I’ll have to dig in more if I want to have more interaction…


tell application "Adobe InDesign CS3"
	set storynumber to count document 1 each story --number of stories in current document
	set verif1 to {}
	set theList to {}
	set lineNumber to {}
	repeat with m from 1 to storynumber
		set end of lineNumber to count story m of document 1 each line --for every story, add "number of lines in story" to the list linenumber
	end repeat
	tell document 1
		repeat with n from 1 to storynumber -- for every story in the document
			tell story n -- talk to selected story
				repeat with i from 1 to item n of lineNumber --for every line in the current story
					if length of line i is greater than 1 then --check that line is not empty
						tell line i
							set lastword to last word
							set verif0 to ((baseline of first character of last word) is not (baseline of last character of last word)) --if the baseline of the first character of the last word of the current line is different from the baseline of its last character the verif 0 is true
							set verif1 to (characters of lastword contains "-") --if the last word of the current line contains a hyphen then verif1 becomes true
							set verif2 to my checkcaps(lastword) -- verif2 will be true if the last word contains a capitalized letter
							if ((verif0 and verif1) or (verif0 and verif2)) then
								set selection of application "Adobe InDesign CS3" to last word
								select (last word)
								tell application "Adobe InDesign CS3"
									set thePage to (parent of parent text frames of selection)
									--	set active page of layout window 1 to thePage
									--	tell layout window 1
									--		set zoom percentage to 100
									--	end tell
								end tell
								set end of theList to ({lastword, name of thePage})
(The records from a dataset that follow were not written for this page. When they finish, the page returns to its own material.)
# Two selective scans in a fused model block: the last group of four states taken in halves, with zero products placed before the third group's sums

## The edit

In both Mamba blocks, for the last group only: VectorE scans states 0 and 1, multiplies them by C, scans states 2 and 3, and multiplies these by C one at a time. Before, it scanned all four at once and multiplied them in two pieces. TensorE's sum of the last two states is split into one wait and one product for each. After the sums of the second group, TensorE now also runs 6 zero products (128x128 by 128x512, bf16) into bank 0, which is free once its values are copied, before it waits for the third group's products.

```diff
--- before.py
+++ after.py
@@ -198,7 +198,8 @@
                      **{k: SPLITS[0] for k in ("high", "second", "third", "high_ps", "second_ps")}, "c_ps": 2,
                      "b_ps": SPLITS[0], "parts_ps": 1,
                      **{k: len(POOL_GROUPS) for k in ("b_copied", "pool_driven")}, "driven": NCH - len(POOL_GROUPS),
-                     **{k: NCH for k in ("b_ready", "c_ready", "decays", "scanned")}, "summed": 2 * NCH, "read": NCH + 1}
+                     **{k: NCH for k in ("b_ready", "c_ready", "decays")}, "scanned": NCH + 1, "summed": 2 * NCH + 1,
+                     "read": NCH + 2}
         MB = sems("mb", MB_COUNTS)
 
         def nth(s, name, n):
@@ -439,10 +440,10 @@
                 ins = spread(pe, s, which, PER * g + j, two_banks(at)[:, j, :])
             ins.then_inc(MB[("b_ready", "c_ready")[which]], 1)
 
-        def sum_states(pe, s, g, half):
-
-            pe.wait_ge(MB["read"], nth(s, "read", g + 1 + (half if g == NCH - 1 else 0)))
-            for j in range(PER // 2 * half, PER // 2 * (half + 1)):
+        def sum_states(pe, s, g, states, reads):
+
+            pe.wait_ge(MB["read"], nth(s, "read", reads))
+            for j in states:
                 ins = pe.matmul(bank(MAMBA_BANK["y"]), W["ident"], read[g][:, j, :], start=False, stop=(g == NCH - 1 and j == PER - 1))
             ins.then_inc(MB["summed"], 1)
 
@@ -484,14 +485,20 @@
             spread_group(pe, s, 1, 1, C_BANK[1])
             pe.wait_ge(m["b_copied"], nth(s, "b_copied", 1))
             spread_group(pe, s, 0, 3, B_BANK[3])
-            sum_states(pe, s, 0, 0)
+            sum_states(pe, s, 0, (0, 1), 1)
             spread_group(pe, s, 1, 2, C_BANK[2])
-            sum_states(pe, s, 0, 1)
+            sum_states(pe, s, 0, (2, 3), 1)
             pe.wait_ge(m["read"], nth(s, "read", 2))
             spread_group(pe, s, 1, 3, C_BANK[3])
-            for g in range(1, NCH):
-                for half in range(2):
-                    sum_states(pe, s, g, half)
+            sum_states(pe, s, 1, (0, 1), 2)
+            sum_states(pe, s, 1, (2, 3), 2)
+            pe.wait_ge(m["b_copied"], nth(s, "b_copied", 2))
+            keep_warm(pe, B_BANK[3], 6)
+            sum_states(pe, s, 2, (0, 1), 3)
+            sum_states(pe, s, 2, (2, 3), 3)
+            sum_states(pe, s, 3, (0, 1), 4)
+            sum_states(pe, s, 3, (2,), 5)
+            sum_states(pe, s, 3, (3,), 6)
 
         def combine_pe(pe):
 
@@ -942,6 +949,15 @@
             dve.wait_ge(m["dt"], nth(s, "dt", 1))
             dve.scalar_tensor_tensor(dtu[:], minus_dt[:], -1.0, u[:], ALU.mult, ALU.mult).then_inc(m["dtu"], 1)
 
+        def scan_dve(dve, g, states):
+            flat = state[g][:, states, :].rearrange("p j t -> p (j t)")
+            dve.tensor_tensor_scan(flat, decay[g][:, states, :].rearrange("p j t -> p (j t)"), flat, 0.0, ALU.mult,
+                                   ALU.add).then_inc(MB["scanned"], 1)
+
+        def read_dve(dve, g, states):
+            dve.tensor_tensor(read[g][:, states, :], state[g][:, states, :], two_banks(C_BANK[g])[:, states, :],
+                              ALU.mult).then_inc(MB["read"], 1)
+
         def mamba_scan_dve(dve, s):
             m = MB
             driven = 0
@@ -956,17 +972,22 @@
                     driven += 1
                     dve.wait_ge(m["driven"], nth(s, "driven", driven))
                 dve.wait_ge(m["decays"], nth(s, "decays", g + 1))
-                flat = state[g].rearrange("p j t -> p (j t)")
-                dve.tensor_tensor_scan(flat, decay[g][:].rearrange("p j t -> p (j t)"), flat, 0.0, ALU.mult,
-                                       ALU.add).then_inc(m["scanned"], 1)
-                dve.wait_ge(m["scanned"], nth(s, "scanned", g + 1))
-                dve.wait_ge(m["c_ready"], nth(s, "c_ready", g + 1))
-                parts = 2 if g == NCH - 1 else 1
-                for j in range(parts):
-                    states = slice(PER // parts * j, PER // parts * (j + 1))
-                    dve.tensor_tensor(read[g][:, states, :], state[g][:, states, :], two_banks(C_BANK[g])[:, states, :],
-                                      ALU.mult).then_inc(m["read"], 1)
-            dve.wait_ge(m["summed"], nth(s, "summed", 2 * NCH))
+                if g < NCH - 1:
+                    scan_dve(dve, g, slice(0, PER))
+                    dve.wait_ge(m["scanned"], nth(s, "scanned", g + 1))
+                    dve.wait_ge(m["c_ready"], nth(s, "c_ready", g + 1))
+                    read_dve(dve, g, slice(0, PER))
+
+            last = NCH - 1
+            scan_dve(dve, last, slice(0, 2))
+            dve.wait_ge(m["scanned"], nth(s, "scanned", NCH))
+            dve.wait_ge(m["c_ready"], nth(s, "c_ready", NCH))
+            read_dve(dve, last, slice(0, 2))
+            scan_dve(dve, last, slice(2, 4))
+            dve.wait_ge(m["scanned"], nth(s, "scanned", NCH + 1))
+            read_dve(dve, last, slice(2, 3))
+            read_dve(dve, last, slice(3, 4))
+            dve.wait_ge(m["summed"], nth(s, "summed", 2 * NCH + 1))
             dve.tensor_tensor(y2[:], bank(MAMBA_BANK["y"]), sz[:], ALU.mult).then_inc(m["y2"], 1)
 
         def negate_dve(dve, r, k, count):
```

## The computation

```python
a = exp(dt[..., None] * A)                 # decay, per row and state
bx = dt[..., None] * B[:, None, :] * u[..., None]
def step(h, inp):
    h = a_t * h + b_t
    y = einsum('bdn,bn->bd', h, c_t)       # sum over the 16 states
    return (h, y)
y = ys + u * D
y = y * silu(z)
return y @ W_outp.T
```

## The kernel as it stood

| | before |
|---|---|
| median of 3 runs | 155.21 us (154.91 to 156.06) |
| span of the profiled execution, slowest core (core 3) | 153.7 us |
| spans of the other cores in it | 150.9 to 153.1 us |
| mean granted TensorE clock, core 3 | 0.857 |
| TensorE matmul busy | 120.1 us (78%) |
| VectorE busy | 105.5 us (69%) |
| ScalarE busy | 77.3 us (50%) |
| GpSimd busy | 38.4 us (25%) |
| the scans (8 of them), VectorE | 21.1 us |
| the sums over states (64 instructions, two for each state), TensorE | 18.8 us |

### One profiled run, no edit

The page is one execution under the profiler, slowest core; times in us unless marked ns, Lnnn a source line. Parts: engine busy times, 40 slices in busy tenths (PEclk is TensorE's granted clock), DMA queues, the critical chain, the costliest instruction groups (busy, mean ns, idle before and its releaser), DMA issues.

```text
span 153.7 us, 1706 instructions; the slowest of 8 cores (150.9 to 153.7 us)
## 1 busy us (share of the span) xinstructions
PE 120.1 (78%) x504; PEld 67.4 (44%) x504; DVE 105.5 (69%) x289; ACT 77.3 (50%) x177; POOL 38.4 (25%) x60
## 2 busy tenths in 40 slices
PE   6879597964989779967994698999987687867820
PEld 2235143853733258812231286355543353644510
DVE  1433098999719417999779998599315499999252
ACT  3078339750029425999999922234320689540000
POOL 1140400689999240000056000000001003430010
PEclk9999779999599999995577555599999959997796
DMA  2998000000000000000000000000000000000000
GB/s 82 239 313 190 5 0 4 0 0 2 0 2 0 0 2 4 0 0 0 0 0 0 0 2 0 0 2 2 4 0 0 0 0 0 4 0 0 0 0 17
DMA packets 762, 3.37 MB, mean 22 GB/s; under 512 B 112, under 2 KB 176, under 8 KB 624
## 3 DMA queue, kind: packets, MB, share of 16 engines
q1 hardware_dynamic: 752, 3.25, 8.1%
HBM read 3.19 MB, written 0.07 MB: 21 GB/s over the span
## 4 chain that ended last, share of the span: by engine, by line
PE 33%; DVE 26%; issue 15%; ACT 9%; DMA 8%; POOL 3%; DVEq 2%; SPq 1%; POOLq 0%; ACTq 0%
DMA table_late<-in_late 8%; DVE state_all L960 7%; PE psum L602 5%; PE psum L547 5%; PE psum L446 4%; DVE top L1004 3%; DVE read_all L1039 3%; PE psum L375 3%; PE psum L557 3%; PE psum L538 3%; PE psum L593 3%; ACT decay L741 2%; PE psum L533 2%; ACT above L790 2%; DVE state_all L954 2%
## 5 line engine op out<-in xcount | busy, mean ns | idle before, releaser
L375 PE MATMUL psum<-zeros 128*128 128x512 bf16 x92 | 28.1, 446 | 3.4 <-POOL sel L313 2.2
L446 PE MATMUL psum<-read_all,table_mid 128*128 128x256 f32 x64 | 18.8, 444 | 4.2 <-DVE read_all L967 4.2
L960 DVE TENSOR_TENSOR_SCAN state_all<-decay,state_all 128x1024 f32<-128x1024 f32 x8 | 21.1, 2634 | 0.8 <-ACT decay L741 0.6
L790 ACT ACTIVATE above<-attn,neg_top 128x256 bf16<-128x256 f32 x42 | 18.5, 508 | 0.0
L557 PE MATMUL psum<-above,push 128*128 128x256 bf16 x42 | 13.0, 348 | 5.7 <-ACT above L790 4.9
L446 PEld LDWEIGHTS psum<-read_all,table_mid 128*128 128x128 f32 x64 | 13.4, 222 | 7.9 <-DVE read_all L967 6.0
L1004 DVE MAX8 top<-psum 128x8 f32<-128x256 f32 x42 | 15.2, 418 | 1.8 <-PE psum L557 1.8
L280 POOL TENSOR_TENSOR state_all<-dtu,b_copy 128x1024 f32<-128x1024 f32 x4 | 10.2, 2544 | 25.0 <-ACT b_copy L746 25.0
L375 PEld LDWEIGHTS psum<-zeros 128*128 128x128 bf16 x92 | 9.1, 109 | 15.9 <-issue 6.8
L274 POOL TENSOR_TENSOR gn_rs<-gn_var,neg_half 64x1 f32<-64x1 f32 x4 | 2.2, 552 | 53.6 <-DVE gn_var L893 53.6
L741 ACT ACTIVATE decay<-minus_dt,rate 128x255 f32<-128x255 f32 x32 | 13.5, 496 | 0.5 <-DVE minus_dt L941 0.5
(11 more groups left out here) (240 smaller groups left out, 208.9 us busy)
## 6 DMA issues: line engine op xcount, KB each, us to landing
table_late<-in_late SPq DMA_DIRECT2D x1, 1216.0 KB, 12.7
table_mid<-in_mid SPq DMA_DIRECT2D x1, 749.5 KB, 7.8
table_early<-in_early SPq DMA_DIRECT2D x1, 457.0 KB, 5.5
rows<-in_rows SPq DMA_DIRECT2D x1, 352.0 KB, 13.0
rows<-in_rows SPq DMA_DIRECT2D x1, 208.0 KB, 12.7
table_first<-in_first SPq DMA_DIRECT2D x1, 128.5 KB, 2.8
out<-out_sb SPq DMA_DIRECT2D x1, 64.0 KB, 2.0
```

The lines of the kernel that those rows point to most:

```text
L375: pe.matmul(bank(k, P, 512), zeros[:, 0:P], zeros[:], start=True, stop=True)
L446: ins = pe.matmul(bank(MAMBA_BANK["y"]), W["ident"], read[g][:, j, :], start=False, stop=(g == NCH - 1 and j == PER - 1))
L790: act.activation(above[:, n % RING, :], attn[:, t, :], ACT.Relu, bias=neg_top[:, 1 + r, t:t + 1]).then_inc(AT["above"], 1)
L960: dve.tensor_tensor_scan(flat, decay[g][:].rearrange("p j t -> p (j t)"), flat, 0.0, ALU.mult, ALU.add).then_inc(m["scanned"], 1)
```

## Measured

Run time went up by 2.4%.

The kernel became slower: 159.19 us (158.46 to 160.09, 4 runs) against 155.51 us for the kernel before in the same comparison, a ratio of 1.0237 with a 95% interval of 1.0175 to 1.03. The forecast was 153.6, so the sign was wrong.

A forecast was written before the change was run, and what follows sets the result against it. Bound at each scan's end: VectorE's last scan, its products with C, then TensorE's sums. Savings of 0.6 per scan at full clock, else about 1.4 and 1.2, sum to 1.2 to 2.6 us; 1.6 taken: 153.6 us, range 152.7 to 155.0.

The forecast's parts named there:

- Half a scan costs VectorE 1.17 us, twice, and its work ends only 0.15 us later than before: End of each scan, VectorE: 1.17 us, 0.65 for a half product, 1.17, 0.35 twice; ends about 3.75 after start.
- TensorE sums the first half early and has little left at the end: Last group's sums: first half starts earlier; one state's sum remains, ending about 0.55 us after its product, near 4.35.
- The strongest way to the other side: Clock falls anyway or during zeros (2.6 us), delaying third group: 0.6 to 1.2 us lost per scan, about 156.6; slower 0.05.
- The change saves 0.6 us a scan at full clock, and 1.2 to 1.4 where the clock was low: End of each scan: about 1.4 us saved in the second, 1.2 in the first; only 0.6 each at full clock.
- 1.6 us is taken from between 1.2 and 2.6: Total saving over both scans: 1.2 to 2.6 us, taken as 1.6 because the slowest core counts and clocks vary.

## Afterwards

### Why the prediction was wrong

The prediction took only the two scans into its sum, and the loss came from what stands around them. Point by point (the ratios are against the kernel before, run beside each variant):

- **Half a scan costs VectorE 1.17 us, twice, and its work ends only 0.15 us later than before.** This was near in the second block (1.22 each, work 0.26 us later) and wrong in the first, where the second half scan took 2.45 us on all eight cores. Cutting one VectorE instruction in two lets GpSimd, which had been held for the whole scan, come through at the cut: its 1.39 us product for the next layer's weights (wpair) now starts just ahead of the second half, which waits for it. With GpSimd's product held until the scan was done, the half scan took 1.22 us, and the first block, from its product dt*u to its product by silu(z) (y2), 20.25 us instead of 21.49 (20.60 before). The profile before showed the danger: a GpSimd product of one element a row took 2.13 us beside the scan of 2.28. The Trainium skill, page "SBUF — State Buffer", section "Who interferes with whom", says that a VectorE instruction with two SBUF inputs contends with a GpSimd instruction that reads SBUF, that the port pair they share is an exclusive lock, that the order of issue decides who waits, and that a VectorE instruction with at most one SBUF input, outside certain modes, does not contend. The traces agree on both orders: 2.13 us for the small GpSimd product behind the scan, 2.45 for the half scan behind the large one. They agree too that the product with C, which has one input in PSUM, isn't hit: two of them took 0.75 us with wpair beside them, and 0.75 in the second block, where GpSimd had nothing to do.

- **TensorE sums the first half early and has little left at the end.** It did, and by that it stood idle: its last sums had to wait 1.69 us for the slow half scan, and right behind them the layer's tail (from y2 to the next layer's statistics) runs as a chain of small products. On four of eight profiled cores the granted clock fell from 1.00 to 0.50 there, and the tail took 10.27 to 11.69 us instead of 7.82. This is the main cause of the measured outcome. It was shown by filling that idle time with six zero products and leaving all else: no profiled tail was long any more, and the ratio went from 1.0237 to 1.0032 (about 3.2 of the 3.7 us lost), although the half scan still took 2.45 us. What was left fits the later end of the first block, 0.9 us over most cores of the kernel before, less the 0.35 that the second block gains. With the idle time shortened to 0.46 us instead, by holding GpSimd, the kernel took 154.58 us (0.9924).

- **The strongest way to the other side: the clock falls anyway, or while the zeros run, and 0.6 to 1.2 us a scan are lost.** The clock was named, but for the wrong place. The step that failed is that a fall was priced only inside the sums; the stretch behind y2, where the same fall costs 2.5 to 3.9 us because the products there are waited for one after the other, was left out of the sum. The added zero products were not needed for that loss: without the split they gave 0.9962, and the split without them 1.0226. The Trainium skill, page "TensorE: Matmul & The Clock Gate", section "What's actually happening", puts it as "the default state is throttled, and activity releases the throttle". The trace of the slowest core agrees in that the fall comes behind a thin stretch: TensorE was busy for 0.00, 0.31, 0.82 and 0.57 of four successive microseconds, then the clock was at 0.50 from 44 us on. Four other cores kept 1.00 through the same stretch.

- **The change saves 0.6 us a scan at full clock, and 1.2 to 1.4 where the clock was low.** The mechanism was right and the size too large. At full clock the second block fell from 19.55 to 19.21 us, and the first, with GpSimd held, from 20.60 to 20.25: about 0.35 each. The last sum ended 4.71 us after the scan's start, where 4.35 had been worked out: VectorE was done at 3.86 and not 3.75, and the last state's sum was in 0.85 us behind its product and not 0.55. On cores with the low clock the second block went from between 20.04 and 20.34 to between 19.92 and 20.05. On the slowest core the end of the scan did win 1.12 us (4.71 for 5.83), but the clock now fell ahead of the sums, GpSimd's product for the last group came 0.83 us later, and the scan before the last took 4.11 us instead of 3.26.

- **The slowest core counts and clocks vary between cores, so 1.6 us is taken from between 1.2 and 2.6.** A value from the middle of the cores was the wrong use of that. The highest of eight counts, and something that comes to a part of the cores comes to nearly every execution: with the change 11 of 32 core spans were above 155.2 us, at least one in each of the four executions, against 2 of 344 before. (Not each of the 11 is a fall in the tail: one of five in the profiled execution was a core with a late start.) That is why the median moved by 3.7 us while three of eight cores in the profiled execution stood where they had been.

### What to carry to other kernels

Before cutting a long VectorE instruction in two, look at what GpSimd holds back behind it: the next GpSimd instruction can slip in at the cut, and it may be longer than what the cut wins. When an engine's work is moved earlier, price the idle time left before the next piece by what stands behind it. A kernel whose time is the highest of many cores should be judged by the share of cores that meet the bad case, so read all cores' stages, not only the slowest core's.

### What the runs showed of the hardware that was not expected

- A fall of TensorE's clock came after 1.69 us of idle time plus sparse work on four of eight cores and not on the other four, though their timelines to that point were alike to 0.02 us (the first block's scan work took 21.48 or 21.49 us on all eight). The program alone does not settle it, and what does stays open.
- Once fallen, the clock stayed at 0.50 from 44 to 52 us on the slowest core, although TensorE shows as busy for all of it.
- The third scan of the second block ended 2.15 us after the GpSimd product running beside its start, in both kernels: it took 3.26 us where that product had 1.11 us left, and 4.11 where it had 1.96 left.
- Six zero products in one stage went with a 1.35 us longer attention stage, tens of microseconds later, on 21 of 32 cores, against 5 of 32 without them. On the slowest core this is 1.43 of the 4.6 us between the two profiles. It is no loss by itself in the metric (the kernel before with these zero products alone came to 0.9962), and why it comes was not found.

								--display dialog "Next"
							end if
						end tell
					end if
				end repeat
			end tell
		end repeat
	end tell
	return theList
end tell
to checkcaps(passedword)
	local capitalized, capitalletters
	set capitalized to false as boolean
	set capitalletters to {"A", "B", "C", "D", "E", "F", "G", "H", "I", "J", "K", "L", "M", "N", "O", "P", "Q", "R", "S", "T", "U", "V", "W", "X", "Y", "Z", ASCII character 131, ASCII character 174, ASCII character 128, ASCII character 129, ASCII character 130, ASCII character 132, ASCII character 133, ASCII character 134, ASCII character 203, ASCII character 204, ASCII character 205, ASCII character 206, ASCII character 229, ASCII character 230, ASCII character 231, ASCII character 232, ASCII character 233, ASCII character 234, ASCII character 235, ASCII character 236, ASCII character 237, ASCII character 238, ASCII character 239, ASCII character 241, ASCII character 242, ASCII character 243, ASCII character 244} as list
	repeat with zz from 1 to length of passedword
		considering case
			if capitalized = false then
				set capitalized to (item zz of characters of passedword is in capitalletters)
			end if
		end considering
	end repeat
	return capitalized
end checkcaps

Now I’ll clean the code and try to optimize it, as it is pretty slow.